For what we're doing here, it never wraps, because our values after quantization are actually 4-bit values stored in bytes, so their difference can never be more than 32 or less than -32.
(I switched quantizers to make this work; in the earlier thread about analyzing audio and images, I used a filter that zeroed out the low bits of bytes and left the high bits in place. With a lossy delta coder, it's better to shift than mask, so you put the high bits in the lossless range for the coder.)
Notice that we're just replacing bytes (nybbles really) with their deltas from their immediately preceding bytes/nybbles; we're not doing actual compression in the filter. Running the result through fv does do similar modeling to an LZ-style compressor there, so it often shows opportunities for compression.
So here's the picture with delta coding of high nybbles and fv's string-matching:
Notice the colored horizontal bars in the lower left of the picture, which are not there without delta coding. Literal string repeats usually show up after delta coding, a bit weaker. (Two copies of the same literal string will mostly match after delta coding---all but the first byte.)

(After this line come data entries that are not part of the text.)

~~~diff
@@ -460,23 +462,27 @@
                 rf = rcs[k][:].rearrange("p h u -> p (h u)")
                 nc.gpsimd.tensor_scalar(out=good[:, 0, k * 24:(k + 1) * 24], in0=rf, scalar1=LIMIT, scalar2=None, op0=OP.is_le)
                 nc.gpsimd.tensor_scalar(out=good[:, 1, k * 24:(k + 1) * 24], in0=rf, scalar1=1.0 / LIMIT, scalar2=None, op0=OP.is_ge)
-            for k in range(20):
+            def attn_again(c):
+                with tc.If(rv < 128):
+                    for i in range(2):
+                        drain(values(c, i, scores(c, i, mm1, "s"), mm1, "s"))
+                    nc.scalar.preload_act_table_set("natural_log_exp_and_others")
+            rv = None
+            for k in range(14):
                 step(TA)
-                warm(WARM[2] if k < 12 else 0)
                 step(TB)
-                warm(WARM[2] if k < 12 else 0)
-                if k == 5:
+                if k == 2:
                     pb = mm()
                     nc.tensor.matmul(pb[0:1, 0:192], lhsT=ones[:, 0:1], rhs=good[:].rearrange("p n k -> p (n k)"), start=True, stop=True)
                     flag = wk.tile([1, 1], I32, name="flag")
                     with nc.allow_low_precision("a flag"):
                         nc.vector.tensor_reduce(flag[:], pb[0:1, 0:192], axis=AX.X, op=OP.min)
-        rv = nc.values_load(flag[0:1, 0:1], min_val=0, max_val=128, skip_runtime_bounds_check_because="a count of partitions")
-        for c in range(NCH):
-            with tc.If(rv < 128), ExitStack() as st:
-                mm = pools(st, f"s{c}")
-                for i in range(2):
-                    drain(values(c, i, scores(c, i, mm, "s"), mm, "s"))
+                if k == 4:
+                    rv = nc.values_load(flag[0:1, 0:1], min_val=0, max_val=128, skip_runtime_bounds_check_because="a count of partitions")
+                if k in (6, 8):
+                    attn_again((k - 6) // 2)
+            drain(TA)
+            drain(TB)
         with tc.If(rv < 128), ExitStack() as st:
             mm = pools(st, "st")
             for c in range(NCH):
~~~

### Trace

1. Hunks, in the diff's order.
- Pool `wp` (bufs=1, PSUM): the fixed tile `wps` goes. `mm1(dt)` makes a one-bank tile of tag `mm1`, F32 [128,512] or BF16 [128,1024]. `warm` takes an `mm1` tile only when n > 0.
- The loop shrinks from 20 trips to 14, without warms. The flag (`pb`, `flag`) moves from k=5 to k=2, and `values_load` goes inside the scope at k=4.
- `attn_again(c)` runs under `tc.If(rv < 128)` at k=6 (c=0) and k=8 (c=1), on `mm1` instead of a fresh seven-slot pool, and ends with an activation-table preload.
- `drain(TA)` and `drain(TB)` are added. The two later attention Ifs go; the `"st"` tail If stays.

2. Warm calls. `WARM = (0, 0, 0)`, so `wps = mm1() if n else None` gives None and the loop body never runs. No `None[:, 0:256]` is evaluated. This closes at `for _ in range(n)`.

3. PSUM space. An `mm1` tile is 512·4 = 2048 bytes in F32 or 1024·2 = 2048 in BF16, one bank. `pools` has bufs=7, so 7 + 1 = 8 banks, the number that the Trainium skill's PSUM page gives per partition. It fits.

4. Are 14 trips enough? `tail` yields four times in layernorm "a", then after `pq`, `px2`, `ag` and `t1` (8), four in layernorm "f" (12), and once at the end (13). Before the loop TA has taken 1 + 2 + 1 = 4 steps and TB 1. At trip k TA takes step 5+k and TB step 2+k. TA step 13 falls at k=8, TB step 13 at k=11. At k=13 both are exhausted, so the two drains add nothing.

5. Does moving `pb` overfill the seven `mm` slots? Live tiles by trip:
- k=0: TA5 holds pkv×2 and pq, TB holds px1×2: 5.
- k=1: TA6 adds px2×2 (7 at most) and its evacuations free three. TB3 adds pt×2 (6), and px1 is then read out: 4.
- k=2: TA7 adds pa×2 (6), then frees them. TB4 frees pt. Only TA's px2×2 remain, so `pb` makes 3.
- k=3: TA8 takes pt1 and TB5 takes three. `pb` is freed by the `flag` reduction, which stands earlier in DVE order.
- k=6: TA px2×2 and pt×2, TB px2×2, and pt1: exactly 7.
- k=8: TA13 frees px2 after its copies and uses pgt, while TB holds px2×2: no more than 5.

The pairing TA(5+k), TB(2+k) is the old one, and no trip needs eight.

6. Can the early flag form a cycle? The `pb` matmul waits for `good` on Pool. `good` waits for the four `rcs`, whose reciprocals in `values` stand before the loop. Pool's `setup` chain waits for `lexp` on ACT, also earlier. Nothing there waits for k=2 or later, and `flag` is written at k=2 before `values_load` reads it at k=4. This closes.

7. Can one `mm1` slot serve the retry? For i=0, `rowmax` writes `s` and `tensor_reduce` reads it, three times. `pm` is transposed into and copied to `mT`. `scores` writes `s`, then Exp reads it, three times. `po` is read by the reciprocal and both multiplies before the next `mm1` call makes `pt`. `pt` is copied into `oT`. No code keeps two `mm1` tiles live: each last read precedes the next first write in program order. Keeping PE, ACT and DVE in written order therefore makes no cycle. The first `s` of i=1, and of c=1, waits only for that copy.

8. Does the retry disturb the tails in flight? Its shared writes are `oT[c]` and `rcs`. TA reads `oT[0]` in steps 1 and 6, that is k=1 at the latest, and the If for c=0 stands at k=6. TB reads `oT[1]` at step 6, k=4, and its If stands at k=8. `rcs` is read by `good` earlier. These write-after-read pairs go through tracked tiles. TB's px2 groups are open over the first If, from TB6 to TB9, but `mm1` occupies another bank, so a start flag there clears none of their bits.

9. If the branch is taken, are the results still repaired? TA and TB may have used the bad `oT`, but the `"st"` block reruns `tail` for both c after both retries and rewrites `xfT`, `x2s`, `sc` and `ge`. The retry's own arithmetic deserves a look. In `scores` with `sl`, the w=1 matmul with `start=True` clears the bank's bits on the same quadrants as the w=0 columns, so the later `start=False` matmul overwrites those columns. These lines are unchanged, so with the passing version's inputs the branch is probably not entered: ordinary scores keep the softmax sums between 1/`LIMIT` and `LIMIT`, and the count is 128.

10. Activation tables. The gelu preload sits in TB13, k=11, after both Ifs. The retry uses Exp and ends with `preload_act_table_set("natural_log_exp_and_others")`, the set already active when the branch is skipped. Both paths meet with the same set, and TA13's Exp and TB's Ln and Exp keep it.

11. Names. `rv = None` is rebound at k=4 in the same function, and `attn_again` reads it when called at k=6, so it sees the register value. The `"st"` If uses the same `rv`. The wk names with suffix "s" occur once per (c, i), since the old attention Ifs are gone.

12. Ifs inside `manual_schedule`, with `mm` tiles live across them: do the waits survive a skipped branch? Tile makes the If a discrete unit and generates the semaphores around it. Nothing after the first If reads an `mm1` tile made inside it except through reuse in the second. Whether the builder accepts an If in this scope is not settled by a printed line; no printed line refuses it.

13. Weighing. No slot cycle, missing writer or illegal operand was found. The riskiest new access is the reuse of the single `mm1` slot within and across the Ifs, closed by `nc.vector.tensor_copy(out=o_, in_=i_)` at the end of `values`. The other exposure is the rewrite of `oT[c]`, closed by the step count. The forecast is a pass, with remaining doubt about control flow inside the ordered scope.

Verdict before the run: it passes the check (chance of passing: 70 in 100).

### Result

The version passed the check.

There seems to be something very regular going on, with repeated patterns of deltas in at least the high nybbles of the first bytes. Notice in particular the blue bar at 9---that means we're seeing a fair number of repeats of 8-byte strings of deltas, at an interval of 9 bytes after deinterleaving at 4, so at a stride 36 bytes in the actual data.
(Or so I infer; maybe I'm misinterpreting something, or possibly have a bug that shows up in this weird way...)
Does anybody know if there's a known stride of 36, (or any multiple of 3) in the geo data set? I don't recall any mention of that in the published descriptions I've seen. I'm wondering (assuming it's real) if people are modeling it, maybe without knowing it, e.g., because of LZMA's trick of using low bits of offsets as context to implicitly deal with strides, heuristically. (Though my impression is that LZMA isn't very good at large strides with odd factors.)
There's more going on in the pictures I've looked at, including some weak regularities in the second bytes and third bytes of fours, but I thought this was the most interesting so far, and I'll stop here for now.
Feedback on this would be very welcome.